Problem requirements →
Find the line with "- contention takes" and the line with "### Why the" in the entries below; output exactly those two lines, every line between them, and no others.

** Source information follows **

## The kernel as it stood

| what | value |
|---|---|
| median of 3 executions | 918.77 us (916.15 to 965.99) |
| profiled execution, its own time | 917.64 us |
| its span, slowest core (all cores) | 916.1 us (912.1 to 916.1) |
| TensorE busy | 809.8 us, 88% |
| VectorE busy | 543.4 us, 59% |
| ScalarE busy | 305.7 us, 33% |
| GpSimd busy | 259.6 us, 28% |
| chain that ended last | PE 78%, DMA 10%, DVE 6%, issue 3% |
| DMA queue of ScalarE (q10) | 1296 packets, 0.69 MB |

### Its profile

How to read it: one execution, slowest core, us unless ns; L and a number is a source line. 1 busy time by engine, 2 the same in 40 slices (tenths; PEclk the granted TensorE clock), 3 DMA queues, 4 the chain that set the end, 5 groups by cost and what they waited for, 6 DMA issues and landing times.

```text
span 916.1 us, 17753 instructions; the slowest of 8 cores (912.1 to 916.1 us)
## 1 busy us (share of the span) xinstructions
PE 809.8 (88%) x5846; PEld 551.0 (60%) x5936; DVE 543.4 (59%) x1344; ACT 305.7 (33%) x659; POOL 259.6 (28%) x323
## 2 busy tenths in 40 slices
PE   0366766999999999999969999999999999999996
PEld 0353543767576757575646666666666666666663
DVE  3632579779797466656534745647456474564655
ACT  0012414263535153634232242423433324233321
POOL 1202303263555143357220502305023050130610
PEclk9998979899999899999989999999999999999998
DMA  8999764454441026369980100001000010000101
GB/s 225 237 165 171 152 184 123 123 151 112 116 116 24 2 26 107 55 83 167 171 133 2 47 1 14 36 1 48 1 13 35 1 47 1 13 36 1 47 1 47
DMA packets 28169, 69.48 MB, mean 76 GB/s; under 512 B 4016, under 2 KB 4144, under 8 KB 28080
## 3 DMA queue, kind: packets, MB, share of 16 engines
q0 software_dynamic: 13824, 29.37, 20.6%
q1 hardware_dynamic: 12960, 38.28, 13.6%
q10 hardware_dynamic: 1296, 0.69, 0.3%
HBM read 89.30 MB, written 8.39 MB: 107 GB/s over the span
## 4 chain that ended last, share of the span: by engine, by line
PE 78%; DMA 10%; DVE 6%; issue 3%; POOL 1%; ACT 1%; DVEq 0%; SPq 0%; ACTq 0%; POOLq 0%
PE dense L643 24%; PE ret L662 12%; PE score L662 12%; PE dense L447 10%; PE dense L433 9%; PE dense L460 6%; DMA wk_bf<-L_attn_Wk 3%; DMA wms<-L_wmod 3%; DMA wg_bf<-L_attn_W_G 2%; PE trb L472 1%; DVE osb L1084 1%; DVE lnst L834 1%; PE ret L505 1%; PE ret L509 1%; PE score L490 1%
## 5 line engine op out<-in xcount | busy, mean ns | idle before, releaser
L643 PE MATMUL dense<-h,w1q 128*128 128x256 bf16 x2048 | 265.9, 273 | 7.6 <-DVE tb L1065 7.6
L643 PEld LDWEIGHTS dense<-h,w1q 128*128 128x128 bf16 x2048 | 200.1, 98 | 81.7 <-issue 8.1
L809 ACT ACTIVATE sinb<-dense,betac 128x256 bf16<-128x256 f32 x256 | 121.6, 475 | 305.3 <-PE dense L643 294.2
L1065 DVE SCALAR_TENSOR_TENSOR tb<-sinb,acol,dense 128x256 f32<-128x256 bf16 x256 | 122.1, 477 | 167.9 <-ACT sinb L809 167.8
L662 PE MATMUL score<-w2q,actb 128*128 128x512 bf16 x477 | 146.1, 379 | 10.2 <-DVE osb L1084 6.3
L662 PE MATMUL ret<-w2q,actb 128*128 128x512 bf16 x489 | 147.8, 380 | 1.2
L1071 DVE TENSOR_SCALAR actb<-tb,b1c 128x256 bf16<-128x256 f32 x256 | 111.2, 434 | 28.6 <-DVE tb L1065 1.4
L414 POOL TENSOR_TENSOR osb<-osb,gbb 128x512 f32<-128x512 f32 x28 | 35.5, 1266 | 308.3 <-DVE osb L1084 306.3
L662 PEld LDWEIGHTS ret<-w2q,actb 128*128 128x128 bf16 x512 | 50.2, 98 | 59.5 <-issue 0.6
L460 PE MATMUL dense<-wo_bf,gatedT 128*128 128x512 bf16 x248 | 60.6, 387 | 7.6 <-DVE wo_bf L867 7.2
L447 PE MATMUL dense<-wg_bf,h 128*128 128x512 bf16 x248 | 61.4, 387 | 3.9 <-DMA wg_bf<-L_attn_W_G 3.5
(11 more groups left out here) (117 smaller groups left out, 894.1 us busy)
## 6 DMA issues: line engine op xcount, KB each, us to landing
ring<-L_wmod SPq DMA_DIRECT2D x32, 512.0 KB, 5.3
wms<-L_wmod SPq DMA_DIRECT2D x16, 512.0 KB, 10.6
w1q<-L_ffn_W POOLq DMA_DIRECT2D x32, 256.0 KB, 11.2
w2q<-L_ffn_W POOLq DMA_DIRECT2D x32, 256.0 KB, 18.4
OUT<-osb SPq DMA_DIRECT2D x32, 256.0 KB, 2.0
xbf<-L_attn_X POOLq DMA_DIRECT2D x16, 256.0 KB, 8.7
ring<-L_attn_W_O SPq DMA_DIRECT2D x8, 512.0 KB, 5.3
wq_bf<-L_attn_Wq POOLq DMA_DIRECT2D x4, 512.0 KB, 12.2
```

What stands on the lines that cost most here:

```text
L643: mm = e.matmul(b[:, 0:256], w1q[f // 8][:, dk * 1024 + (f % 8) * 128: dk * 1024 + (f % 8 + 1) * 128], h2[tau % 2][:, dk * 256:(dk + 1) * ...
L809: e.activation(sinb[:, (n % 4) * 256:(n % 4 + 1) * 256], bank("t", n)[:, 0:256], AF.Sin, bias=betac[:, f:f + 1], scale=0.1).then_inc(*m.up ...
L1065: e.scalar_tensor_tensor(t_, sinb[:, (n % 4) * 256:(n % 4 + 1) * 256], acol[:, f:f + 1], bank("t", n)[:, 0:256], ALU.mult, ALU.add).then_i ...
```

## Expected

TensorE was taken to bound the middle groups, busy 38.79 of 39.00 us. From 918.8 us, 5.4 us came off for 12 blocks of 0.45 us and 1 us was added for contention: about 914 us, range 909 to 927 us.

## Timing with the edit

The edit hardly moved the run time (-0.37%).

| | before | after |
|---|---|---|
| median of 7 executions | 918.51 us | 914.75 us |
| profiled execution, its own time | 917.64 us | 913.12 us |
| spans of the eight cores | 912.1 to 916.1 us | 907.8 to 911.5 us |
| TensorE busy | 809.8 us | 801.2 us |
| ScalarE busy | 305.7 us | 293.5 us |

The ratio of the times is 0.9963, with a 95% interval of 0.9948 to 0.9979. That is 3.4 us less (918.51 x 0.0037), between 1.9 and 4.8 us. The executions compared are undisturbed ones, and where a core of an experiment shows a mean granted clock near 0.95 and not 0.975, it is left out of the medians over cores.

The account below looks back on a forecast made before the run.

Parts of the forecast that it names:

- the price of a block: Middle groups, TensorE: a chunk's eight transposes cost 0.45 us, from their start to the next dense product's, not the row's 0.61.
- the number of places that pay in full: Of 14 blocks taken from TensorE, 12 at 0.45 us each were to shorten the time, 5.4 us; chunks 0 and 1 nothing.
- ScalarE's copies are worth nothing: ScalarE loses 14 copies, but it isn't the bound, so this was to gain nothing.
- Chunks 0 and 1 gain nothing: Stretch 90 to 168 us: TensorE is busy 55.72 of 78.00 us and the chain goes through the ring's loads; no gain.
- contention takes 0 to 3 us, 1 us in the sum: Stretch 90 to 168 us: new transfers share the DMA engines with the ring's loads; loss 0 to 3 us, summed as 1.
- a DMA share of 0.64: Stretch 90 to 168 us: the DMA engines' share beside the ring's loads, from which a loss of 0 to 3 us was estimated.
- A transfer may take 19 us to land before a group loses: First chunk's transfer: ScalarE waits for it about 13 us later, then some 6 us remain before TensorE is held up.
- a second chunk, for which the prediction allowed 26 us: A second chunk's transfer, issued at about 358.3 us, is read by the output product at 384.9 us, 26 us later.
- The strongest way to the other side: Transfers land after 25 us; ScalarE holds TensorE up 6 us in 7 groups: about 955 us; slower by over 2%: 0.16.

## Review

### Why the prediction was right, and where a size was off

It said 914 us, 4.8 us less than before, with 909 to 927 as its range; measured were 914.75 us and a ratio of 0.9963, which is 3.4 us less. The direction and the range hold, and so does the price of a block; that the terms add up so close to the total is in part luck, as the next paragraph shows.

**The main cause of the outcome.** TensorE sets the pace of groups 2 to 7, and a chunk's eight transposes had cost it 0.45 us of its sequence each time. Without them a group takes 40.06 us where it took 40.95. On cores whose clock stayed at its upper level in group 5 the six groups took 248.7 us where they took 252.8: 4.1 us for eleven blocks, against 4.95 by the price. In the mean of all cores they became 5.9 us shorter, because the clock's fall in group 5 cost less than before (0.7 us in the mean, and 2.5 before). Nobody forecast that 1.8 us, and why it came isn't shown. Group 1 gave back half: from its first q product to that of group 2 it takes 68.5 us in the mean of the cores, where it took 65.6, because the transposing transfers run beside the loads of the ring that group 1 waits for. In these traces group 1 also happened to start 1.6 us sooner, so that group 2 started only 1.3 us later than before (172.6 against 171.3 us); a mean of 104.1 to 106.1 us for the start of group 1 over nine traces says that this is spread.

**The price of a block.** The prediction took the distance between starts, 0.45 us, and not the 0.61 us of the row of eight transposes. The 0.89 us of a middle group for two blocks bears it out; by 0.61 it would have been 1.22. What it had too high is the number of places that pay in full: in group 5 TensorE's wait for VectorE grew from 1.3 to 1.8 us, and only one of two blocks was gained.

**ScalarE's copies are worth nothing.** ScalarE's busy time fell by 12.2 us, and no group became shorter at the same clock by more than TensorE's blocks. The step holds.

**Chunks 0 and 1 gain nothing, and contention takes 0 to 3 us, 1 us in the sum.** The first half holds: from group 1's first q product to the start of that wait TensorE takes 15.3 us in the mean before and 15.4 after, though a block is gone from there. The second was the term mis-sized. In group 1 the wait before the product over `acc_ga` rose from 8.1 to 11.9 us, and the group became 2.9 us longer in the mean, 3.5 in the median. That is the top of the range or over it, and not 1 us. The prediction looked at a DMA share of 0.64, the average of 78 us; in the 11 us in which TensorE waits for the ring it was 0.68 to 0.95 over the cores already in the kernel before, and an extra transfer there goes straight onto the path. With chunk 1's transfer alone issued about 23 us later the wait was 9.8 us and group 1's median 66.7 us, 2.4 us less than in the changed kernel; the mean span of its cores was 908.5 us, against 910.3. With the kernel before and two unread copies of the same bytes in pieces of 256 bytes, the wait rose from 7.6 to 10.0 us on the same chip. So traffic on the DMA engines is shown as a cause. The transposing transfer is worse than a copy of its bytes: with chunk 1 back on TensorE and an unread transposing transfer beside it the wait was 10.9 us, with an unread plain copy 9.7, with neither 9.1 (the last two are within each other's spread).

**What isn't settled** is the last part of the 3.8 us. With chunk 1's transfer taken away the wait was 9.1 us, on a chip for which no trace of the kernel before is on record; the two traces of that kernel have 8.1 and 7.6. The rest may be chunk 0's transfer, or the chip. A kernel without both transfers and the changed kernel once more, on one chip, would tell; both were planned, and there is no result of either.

** End of Source information **

Answer for this exercise →
- contention takes 0 to 3 us, 1 us in the sum: Stretch 90 to 168 us: new transfers share the DMA engines with the ring's loads; loss 0 to 3 us, summed as 1.
- a DMA share of 0.64: Stretch 90 to 168 us: the DMA engines' share beside the ring's loads, from which a loss of 0 to 3 us was estimated.
- A transfer may take 19 us to land before a group loses: First chunk's transfer: ScalarE waits for it about 13 us later, then some 6 us remain before TensorE is held up.
- a second chunk, for which the prediction allowed 26 us: A second chunk's transfer, issued at about 358.3 us, is read by the output product at 384.9 us, 26 us later.
- The strongest way to the other side: Transfers land after 25 us; ScalarE holds TensorE up 6 us in 7 groups: about 955 us; slower by over 2%: 0.16.

## Review

### Why the prediction was right, and where a size was off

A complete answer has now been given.